The Decoder March 7, 2025 IDIOCRACY

AI search engines still stumble over news citations

A Columbia University's Tow Center for Digital Journalism study found that AI search engines frequently fail to identify news sources correctly. The problem affected free and paid tools, publisher partnerships, URLs, syndication, and Robots Exclusion Protocol settings.

WTF Index IDIOCRACY

◄ Terminator 1 Idiocracy 3 ►

The story mainly shows AI search eroding trust and information quality through widespread citation errors, not increasing physical danger or autonomy.

AI search engines still stumble over news citations

AI search engines are becoming a routine way to look for information, but a new study raises a basic problem for news: these systems often struggle to say where an article came from.

Research from Columbia University's Tow Center for Digital Journalism tested eight AI search engines, including ChatGPT, Perplexity, and Google Gemini. The researchers asked the systems to identify headlines, sources, publication dates, and URLs from random news articles. According to the study, more than 60% of queries received incorrect answers.

Why news attribution matters

For news, attribution is not a small formatting detail. A reader needs to know which outlet reported a story, when it was published, and where the original article can be found. Without that information, an AI search result can make it harder to evaluate reliability, follow reporting back to its source, or give the publisher proper credit.

The study comes as nearly 25% of Americans now use AI search engines instead of traditional tools, according to recent data cited in the source article. That shift makes the accuracy of AI-generated citations more important. If users rely on these systems as a gateway to news, flawed attribution can shape where attention, traffic, and trust go.

The Tow Center's test focused on practical details that should be straightforward for a search product: title, source, date, and URL. Yet the results showed that even this basic retrieval task can break down across major services.

The best result still had a high error rate

Among the systems tested, Perplexity performed best, but still had a 37% error rate. At the other end, Grok 3 misattributed 94% of citations.

The overall result was broader than one weak tool. More than 60% of queries across the study produced incorrect answers. That means the issue was not limited to a single company, product design, or model behavior described in the source article.

The errors also took different forms. Some systems misidentified where articles came from. Others pointed users toward syndicated versions rather than originals. In more than half of cases, Grok 3 and Google Gemini created URLs that did not exist.

For users, a fabricated URL is especially damaging because it can look like a precise citation while leading nowhere.

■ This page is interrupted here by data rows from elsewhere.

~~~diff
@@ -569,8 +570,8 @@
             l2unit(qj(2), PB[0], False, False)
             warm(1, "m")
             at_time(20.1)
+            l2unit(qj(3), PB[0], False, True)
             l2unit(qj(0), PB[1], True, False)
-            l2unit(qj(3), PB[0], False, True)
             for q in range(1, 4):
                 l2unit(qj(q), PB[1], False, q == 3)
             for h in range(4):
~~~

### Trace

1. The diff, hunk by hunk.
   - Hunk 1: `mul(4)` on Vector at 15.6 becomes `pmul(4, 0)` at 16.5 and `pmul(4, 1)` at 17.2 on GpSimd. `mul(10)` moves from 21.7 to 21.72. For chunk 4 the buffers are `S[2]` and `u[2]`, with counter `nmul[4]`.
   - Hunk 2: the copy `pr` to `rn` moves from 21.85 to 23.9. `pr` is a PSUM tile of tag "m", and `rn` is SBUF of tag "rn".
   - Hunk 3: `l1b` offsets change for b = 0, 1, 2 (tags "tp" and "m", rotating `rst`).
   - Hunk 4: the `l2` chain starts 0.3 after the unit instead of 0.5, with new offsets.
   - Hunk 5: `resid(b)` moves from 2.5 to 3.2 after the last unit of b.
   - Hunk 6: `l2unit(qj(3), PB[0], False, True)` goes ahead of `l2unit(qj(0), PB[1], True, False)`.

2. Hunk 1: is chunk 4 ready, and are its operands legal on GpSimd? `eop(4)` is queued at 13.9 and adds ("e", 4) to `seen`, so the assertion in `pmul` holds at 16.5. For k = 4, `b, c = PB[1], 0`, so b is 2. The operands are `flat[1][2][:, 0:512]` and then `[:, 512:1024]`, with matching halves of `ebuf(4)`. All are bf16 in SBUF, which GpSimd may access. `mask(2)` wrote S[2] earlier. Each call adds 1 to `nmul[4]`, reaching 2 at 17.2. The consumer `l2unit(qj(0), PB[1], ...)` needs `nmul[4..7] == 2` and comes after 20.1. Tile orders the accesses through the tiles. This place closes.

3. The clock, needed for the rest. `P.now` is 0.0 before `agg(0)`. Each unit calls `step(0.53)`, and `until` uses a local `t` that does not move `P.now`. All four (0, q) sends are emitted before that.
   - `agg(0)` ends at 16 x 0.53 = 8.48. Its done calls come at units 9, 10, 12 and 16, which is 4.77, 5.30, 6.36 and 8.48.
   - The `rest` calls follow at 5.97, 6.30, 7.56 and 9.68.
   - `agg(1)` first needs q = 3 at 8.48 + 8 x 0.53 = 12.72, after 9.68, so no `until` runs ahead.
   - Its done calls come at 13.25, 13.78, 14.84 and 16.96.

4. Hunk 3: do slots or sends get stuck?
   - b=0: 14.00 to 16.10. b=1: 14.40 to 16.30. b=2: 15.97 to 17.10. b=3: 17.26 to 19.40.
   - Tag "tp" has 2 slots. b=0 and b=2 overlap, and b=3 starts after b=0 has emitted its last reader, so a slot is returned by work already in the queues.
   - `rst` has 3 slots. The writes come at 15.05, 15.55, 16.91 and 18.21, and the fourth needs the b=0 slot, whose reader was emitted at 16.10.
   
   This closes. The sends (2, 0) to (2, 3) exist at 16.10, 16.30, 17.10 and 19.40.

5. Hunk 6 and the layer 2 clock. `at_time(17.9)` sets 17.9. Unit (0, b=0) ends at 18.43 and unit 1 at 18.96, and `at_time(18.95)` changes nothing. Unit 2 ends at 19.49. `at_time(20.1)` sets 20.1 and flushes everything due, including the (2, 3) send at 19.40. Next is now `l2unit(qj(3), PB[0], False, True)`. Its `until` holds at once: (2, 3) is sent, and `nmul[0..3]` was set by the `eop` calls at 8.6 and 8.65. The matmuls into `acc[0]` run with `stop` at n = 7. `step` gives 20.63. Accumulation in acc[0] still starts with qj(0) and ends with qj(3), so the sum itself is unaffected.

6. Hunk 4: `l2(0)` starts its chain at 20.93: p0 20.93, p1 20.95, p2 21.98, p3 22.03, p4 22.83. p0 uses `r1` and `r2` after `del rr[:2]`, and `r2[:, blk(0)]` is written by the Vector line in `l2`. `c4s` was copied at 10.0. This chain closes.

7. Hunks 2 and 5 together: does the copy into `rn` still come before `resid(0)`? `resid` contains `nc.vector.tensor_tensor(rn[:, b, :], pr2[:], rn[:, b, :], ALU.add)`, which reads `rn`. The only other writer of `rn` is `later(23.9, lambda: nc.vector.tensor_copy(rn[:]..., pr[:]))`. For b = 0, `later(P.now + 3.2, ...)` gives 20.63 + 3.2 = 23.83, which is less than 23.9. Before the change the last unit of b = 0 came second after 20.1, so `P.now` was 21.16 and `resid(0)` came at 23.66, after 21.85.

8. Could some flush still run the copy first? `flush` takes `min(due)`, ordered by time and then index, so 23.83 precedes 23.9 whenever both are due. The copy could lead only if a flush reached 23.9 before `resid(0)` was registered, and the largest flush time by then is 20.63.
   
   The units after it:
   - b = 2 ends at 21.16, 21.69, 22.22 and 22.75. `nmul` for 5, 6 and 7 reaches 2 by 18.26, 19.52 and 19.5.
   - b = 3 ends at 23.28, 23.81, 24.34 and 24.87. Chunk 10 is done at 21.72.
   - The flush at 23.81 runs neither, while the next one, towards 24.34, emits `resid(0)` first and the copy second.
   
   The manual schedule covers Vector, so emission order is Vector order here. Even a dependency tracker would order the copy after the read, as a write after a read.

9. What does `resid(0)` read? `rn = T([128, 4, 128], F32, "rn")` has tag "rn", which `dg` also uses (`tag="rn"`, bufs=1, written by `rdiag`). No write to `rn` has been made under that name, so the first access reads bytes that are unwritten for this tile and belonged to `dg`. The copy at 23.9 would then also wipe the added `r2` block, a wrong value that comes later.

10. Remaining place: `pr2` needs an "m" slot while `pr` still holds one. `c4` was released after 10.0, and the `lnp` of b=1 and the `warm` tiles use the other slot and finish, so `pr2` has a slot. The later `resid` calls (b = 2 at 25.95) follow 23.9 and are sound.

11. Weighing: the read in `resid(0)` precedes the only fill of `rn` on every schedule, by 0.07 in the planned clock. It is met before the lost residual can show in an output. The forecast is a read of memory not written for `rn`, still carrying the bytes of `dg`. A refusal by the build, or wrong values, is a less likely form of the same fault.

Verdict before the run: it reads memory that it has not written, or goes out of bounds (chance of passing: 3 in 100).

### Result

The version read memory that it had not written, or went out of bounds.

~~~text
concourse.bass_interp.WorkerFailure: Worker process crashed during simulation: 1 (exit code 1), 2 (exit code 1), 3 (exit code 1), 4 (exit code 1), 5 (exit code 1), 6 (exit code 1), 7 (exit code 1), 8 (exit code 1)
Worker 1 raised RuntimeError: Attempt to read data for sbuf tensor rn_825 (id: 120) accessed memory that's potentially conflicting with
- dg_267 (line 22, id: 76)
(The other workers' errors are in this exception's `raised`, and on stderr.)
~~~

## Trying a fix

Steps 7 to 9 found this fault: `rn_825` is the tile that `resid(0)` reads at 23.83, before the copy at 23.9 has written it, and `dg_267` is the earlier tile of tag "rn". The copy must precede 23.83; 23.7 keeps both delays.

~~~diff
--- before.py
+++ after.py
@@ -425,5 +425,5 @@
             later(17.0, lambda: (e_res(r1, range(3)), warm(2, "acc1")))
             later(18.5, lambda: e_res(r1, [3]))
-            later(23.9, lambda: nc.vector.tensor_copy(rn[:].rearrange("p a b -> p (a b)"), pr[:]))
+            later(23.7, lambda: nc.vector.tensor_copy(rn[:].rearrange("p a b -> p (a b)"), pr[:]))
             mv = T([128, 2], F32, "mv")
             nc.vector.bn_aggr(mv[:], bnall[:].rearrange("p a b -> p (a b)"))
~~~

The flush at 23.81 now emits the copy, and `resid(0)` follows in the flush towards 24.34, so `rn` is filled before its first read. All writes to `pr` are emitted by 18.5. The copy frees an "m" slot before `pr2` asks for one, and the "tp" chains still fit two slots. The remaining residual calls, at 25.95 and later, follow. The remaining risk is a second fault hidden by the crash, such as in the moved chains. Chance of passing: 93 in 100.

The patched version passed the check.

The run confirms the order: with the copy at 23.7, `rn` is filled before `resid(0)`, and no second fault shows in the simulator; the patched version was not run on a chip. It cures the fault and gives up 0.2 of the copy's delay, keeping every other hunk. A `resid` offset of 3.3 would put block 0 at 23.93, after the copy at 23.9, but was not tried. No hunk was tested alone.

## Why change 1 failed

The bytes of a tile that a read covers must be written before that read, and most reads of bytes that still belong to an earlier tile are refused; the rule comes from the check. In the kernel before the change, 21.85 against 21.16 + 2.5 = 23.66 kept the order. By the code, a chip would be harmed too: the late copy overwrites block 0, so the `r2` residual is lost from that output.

A wrong source can be just as confusing, because it may shift credit from the publisher that produced the article to another platform that carried or republished it.

Paid tools were not a simple fix

The study found an unexpected pattern: paid services such as Perplexity Pro and Grok 3 performed worse than their free counterparts. The source article says these services tried to answer more queries, but were more likely to give incorrect information instead of saying they did not know.

That distinction matters. In news search, refusing to answer can be more useful than confidently returning a false citation. A user can work around uncertainty; a wrong answer can send them in the wrong direction.

The finding also complicates the idea that paying for a more advanced AI search product automatically means better news attribution. Based on the study described in the source, a tool's willingness to answer did not necessarily match its ability to answer correctly.

Publisher agreements did not solve the issue

The study also looked at a question publishers care about: whether formal deals with AI companies improve attribution. The answer, according to the source article, was not reassuring.

Despite Hearst's agreement with OpenAI, ChatGPT correctly identified only one in ten San Francisco Chronicle articles. Perplexity frequently cited syndicated versions of Texas Tribune articles instead of the originals.

Those examples show why licensing or partnership agreements are not the same as accurate attribution in the product experience. A system may have a formal relationship with a publisher and still fail to point users to that publisher's own article in a reliable way.

The study also found that AI search engines often directed users to syndication platforms like Yahoo News rather than original sources. For publishers, that creates a visibility problem. The article may exist in the AI system's answer, but the connection to the outlet that produced it can be weakened or lost.

Robots settings and wider concerns

The source article says several systems ignored publishers' Robots Exclusion Protocol settings. One example was Perplexity accessing National Geographic content even though the publisher explicitly blocked its crawlers.

That adds another layer to the attribution problem. The issue is not only whether an AI search engine cites a publisher correctly after using its content. It is also whether the system respects the publisher's stated access preferences in the first place.

Time Magazine's COO Mark Howard said AI companies are working to improve their systems, but warned against assuming today's free products are perfectly accurate.

"If anybody as a consumer is right now believing that any of these free products are going to be 100 percent accurate, then shame on them."

The source article also notes that a separate BBC study in February identified similar problems with AI assistants handling news queries, including factual errors and poor sourcing.

Taken together, the studies described in the source point to a clear caution: AI search engines may be useful for discovery, but their news citations should not be treated as automatically reliable. When the subject is journalism, the details of attribution are part of the information itself.